4月29日は「昭和の日」です。この日の名称は時代とともに変遷してきました。

  • 天皇誕生日: 昭和天皇の誕生日として。
  • みどりの日: 1989年(平成元年)から。自然を慈しんだ昭和天皇にちなんで。
  • 昭和の日: 2007年(平成19年)から。「激動の日々を経て、復興を遂げた昭和の時代を顧み、国の将来に思いをいたす」日として制定。

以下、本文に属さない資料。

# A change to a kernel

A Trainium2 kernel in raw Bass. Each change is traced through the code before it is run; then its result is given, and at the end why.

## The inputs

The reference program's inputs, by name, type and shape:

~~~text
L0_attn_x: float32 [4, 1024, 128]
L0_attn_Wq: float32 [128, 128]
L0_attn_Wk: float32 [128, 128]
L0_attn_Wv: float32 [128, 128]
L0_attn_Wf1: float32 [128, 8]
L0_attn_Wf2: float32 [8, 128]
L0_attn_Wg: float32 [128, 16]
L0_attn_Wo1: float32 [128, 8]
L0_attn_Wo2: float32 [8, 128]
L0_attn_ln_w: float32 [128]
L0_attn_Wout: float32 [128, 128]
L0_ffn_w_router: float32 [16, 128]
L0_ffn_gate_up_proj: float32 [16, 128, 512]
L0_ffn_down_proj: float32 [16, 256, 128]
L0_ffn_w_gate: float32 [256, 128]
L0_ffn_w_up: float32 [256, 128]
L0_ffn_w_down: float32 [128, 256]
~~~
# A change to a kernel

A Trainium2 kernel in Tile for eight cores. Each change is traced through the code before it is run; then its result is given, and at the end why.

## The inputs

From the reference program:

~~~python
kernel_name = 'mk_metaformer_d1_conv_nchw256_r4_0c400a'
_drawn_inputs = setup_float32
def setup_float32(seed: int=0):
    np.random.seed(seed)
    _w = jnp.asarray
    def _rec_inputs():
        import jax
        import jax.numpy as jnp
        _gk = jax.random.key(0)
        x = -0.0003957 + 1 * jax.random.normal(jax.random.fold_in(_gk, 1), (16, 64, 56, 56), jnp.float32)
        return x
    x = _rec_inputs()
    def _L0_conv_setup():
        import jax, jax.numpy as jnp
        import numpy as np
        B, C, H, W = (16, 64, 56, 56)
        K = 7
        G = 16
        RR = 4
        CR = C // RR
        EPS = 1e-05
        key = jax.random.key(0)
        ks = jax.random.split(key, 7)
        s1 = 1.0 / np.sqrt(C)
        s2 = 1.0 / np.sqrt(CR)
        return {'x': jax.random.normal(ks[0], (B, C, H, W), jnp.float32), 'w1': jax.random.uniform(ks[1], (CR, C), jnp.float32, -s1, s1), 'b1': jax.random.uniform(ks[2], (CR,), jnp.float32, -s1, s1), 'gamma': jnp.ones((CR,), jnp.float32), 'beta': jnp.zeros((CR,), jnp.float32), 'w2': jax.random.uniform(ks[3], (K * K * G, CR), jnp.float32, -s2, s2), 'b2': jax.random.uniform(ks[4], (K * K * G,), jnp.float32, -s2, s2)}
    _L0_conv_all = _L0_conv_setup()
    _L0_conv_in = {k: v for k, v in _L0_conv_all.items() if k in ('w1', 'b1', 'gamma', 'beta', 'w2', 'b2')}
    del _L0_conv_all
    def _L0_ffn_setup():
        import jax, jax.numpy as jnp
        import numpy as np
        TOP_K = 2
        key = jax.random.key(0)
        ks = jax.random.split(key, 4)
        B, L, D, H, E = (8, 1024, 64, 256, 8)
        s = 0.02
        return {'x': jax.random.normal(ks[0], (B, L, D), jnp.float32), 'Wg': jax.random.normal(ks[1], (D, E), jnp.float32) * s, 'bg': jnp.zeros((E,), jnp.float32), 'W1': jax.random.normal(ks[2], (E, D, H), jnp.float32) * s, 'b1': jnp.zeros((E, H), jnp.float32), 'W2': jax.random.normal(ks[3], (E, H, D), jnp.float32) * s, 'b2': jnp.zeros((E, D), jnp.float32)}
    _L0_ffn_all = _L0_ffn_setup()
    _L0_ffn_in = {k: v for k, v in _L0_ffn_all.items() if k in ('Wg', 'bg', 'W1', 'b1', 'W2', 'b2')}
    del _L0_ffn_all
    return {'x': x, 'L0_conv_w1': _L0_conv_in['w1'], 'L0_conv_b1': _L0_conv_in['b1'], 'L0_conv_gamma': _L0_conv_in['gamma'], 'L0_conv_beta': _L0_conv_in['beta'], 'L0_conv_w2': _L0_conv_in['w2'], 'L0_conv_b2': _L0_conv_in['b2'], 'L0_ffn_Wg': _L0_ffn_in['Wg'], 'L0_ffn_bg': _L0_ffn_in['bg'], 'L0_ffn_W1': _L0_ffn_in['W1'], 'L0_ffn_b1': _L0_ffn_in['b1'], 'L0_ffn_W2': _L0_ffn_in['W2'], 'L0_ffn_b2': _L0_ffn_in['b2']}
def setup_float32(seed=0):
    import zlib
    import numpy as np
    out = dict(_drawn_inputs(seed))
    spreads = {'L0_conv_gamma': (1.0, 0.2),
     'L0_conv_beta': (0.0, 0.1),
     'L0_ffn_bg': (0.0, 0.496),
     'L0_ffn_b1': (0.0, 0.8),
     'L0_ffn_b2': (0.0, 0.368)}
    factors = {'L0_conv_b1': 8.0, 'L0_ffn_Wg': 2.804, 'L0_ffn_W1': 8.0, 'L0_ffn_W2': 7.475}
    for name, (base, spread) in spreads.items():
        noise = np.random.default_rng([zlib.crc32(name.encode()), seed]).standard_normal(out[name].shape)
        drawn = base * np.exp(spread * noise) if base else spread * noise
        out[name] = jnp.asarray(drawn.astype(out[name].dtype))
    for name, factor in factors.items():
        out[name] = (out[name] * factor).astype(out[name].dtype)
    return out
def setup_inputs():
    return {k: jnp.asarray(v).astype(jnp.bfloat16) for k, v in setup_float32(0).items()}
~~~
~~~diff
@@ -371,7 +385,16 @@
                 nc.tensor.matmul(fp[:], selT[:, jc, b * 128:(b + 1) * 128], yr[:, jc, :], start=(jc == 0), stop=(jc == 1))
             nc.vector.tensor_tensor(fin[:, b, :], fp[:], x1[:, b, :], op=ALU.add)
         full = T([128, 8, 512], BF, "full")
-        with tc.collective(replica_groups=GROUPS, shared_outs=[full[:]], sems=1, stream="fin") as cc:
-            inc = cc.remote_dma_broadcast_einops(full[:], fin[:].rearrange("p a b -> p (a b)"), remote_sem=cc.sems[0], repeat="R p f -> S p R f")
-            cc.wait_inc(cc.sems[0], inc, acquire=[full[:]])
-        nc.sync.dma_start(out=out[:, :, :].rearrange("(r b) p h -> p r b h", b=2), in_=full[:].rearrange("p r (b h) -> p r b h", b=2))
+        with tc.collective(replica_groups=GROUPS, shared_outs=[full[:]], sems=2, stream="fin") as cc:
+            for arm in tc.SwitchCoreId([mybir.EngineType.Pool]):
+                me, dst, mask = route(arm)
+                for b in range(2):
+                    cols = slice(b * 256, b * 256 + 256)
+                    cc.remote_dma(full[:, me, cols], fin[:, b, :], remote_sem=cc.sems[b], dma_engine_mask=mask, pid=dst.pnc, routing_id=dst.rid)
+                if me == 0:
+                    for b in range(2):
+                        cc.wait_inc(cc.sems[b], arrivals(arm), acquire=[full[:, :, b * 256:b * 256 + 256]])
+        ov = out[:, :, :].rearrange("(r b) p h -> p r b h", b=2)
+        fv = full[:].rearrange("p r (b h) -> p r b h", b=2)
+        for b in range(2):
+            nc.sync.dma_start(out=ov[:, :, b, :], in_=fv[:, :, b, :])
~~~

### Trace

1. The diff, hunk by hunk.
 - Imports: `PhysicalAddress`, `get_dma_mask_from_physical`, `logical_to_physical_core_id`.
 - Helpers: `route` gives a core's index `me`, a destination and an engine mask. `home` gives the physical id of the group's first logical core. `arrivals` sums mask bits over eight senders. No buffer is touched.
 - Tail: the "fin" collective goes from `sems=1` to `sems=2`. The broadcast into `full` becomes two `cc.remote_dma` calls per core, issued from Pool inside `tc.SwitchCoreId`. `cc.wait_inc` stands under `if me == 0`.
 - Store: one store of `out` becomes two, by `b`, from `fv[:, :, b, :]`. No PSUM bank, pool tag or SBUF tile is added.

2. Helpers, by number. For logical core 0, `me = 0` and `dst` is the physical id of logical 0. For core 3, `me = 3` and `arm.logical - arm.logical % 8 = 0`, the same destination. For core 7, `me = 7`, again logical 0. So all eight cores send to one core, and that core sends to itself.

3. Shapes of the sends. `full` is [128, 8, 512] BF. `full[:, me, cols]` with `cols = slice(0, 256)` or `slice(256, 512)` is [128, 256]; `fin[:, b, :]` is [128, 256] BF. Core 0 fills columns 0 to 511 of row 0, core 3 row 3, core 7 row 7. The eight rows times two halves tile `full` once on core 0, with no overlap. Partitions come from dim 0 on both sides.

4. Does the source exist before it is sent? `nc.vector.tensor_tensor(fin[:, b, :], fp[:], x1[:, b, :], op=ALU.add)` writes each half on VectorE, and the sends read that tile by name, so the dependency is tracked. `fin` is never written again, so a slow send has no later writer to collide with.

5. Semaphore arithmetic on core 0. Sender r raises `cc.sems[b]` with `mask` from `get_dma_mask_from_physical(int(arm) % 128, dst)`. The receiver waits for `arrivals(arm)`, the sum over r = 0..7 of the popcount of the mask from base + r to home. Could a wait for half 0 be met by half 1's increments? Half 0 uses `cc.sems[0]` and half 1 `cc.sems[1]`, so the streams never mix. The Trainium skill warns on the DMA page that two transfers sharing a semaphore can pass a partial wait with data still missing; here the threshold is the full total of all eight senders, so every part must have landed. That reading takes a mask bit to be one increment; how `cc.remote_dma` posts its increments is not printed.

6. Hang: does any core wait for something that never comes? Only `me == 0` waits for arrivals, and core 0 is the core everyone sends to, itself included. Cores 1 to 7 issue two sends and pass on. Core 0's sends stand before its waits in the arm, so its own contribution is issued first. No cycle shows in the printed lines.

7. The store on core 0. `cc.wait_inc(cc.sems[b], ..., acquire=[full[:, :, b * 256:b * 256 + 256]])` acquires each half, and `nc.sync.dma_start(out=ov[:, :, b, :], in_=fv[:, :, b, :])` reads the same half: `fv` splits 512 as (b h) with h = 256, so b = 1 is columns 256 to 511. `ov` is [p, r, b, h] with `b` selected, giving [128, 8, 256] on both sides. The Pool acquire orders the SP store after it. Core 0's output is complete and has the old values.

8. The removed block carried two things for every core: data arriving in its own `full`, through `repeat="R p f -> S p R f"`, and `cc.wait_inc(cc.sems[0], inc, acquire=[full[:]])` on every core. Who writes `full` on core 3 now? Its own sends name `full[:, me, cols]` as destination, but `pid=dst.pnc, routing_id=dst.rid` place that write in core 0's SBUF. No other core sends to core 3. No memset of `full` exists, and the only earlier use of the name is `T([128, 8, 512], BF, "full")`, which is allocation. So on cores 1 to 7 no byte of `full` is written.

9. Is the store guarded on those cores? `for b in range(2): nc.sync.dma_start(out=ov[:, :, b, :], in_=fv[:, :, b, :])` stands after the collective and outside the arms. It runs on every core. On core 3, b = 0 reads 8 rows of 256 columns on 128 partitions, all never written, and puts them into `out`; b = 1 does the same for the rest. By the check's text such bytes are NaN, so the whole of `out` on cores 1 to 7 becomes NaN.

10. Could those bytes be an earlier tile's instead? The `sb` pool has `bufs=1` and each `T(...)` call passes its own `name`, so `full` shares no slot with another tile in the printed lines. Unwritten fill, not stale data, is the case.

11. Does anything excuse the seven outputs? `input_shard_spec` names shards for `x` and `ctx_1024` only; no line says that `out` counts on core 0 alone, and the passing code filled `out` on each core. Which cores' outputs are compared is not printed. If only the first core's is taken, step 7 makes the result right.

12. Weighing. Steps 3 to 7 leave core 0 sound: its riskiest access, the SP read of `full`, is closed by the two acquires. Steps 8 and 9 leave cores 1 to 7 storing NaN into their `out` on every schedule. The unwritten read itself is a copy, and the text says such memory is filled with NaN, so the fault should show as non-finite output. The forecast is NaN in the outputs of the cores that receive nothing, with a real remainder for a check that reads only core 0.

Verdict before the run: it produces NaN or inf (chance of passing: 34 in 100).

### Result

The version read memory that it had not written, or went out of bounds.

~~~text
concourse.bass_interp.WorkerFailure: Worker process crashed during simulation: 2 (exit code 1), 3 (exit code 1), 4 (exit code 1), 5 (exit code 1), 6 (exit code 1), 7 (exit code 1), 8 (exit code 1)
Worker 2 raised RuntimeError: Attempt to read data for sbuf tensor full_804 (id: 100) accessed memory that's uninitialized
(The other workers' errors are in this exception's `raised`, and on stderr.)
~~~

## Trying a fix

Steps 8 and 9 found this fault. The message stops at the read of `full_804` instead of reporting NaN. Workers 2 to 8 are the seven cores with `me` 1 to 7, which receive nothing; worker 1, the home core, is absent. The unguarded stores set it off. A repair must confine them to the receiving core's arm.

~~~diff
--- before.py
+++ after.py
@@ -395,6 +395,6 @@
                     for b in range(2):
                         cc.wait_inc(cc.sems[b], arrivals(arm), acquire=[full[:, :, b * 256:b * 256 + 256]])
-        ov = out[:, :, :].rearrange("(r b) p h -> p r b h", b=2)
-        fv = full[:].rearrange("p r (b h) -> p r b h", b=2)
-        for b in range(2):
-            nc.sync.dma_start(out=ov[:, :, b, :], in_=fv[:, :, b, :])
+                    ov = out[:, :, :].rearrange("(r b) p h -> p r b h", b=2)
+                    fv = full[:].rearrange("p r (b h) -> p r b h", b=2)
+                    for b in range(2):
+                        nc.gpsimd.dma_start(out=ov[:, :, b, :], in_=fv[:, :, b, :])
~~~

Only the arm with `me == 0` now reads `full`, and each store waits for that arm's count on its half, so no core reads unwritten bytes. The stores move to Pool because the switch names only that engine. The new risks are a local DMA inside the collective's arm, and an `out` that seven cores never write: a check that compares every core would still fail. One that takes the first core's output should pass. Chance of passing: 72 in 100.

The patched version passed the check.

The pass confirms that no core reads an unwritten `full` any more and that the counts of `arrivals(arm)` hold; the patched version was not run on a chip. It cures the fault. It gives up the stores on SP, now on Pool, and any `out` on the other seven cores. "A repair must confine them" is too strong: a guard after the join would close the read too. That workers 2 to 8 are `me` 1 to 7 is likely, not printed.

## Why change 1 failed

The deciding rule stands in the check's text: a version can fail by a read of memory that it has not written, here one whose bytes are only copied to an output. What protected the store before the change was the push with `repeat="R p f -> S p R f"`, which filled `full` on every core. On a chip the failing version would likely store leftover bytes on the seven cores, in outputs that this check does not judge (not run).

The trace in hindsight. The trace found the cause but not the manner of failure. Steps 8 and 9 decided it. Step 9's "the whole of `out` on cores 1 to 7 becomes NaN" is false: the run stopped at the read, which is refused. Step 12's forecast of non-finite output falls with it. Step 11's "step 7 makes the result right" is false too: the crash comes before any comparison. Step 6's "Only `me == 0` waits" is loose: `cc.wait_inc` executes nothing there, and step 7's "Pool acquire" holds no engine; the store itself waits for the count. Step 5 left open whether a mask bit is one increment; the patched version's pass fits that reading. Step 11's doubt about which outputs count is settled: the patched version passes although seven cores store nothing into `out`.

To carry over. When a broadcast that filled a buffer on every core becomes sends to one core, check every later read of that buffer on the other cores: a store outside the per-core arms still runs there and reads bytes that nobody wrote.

また、4月1日の「エイプリルフール」や、4月23日の「子ども読書の日」など、現代的な記念日も生活に馴染んでいます。

実用ガイド:手紙や挨拶で使える4月の季語と旬の食材

仕事のメールや手紙で使える、4月のエッセンスをまとめました。

時候の挨拶

  • 上旬: 陽春の候、花の便りが聞かれる頃となりました。
  • 中旬: 春たけなわの折、皆様いかがお過ごしでしょうか。
  • 下旬: 穀雨の候、若葉の緑が目にまぶしい季節となりました。

4月の旬を味わう

食卓に季節を取り入れるなら、以下の食材がおすすめです。

  • 野菜: たけのこ、アスパラガス、菜の花
  • 魚介: サワラ(鰆)、タイ(鯛)、メバル

特に「たけのこ」は、この時期ならではの香りと食感が楽しめます。家族で「春の味だね」と言い合いながら囲む食卓は、何よりの贅沢かもしれません。

まとめ:4月の行事を通じて、心豊かな新生活を

「お花見」以外にも、4月にはこれほど豊かな行事やしきたりがあります。

卯月の由来を知り、花祭りの甘茶に思いを馳せ、二十四節気の雨に季節の進みを感じる。こうした小さな気づきが、忙しい毎日に「心のゆとり」と「教養」という彩りを与えてくれます。

まずはカレンダーに、4月8日の「花祭り」や20日の「穀雨」を書き込んでみませんか? 季節の行事を一つでも暮らしに取り入れることで、新しい1ヶ月がより愛おしいものになるはずです。